Instead they use
>The robin flew from his swinging spray of ivy on to the top of the wall and he opened his beak and sang a loud, lovely trill, merely to show off. Nothing in the world is quite as adorably lovely as a robin when he shows off - and they are nearly always doing it.
And show off the result being a photograph of a robin, cool. SDXL[0] can do the exact same thing given the same prompt, in fact even SD1.5 would be able to easily[1].
"A flying squirrel gliding between trees": It won't be able to do it. Just telling it "flying squirrel" will often generate squirrels with bat wings coming off their backs.
Ahh, but that's just a tiny, specific thing missing from the data set! Surely that'll get fixed eventually as they add more training data...

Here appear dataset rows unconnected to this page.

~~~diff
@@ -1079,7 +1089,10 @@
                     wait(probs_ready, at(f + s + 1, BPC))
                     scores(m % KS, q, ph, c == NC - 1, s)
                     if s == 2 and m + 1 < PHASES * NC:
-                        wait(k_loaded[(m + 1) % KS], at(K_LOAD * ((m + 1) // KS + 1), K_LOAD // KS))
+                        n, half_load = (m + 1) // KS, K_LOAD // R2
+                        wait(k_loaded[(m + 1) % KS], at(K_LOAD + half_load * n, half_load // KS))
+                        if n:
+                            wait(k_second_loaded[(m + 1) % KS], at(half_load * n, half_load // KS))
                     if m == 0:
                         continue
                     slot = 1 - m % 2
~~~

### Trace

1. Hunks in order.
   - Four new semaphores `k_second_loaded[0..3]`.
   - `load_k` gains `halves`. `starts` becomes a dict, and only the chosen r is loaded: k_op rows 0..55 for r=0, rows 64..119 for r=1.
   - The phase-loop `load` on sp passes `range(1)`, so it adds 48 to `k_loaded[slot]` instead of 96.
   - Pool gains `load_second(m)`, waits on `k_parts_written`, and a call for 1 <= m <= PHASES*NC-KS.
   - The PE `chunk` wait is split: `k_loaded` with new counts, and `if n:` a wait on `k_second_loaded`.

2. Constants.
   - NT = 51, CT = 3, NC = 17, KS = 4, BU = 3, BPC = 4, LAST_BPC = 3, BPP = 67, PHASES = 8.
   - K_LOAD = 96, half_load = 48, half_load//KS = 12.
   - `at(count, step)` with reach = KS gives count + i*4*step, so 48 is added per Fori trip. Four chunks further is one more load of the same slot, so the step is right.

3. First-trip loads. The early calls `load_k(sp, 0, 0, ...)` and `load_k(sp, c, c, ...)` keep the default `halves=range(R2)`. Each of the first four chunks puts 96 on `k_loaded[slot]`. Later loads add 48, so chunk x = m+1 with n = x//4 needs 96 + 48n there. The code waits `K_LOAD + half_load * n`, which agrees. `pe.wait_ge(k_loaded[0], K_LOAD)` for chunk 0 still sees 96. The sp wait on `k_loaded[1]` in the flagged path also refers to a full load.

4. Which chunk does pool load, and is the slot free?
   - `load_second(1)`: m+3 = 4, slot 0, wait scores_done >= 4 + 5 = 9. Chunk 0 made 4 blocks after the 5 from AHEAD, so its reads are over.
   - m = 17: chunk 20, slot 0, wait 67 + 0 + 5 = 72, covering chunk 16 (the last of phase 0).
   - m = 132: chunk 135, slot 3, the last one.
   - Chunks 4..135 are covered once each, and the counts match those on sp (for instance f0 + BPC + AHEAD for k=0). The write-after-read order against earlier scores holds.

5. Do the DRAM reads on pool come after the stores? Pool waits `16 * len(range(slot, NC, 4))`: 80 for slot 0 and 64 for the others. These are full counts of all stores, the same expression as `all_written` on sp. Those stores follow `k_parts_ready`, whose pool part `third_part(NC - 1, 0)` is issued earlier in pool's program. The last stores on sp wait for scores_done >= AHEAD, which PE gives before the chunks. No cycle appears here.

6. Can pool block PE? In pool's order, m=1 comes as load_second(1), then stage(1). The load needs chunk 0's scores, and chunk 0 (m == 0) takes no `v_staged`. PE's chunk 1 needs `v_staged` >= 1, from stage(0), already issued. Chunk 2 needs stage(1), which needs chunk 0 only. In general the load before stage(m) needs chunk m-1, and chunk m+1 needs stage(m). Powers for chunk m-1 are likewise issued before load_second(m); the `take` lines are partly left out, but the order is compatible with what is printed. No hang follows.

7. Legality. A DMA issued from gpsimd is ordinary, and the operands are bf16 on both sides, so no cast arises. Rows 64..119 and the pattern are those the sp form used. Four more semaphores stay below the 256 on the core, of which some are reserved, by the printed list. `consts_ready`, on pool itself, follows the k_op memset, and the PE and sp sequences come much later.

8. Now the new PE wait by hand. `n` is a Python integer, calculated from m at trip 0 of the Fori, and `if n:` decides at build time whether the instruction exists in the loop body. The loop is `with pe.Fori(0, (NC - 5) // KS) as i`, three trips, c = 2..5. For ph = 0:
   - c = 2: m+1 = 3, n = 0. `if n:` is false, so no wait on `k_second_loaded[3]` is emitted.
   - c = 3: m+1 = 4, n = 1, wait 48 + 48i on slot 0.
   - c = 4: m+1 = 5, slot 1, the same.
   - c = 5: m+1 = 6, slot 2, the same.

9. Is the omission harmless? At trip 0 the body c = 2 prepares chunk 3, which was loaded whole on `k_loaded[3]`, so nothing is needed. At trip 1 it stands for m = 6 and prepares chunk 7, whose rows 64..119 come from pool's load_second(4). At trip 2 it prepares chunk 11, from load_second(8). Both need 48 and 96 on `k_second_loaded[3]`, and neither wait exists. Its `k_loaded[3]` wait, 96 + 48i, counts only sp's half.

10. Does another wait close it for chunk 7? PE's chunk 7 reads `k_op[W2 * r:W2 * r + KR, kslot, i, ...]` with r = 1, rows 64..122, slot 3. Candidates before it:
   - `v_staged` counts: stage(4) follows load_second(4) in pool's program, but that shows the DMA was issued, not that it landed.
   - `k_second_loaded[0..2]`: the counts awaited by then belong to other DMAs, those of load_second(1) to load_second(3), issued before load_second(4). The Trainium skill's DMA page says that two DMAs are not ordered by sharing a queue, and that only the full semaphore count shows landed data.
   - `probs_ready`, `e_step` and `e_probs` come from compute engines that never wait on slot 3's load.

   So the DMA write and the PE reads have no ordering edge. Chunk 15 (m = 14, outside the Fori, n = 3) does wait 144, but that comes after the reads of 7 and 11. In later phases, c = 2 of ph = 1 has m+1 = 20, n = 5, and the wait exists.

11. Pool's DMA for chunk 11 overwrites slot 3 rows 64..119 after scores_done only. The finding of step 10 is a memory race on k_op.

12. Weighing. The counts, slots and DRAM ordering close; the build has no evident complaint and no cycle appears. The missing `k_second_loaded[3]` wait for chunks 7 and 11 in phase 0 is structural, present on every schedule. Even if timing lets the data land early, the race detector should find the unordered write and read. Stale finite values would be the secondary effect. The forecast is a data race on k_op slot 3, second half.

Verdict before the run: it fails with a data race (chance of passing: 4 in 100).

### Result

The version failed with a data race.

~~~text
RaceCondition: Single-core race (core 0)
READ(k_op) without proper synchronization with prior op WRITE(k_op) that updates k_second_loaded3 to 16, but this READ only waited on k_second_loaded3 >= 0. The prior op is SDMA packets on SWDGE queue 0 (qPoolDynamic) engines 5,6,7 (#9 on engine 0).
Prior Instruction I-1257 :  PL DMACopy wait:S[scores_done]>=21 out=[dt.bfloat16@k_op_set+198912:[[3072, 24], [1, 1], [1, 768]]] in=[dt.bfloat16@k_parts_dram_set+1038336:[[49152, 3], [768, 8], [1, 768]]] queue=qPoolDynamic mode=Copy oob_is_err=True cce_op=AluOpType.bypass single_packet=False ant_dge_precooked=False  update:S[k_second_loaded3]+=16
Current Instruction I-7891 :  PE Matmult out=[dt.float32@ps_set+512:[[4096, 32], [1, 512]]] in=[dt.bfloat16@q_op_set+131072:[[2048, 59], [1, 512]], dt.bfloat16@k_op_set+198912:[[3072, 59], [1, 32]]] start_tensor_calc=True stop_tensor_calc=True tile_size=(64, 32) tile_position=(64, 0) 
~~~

"A fox girl hugging a bunny girl hugging a cat girl": The only way to make this work is with fancy stuff like Segment Anything (SAM) working with Stable Diffusion. Alternative prompts of the same thing:
"A fox girl and a bunny girl and a cat girl all hugging each other"
It's such a simple thing; generative AI can make three people hugging each other no problem. However, trying to get it to generate three different types of people in the same scene is really, really hard and largely dependent on luck.
Would be a lot easier if AfterDetailer could handle dynamic prompts.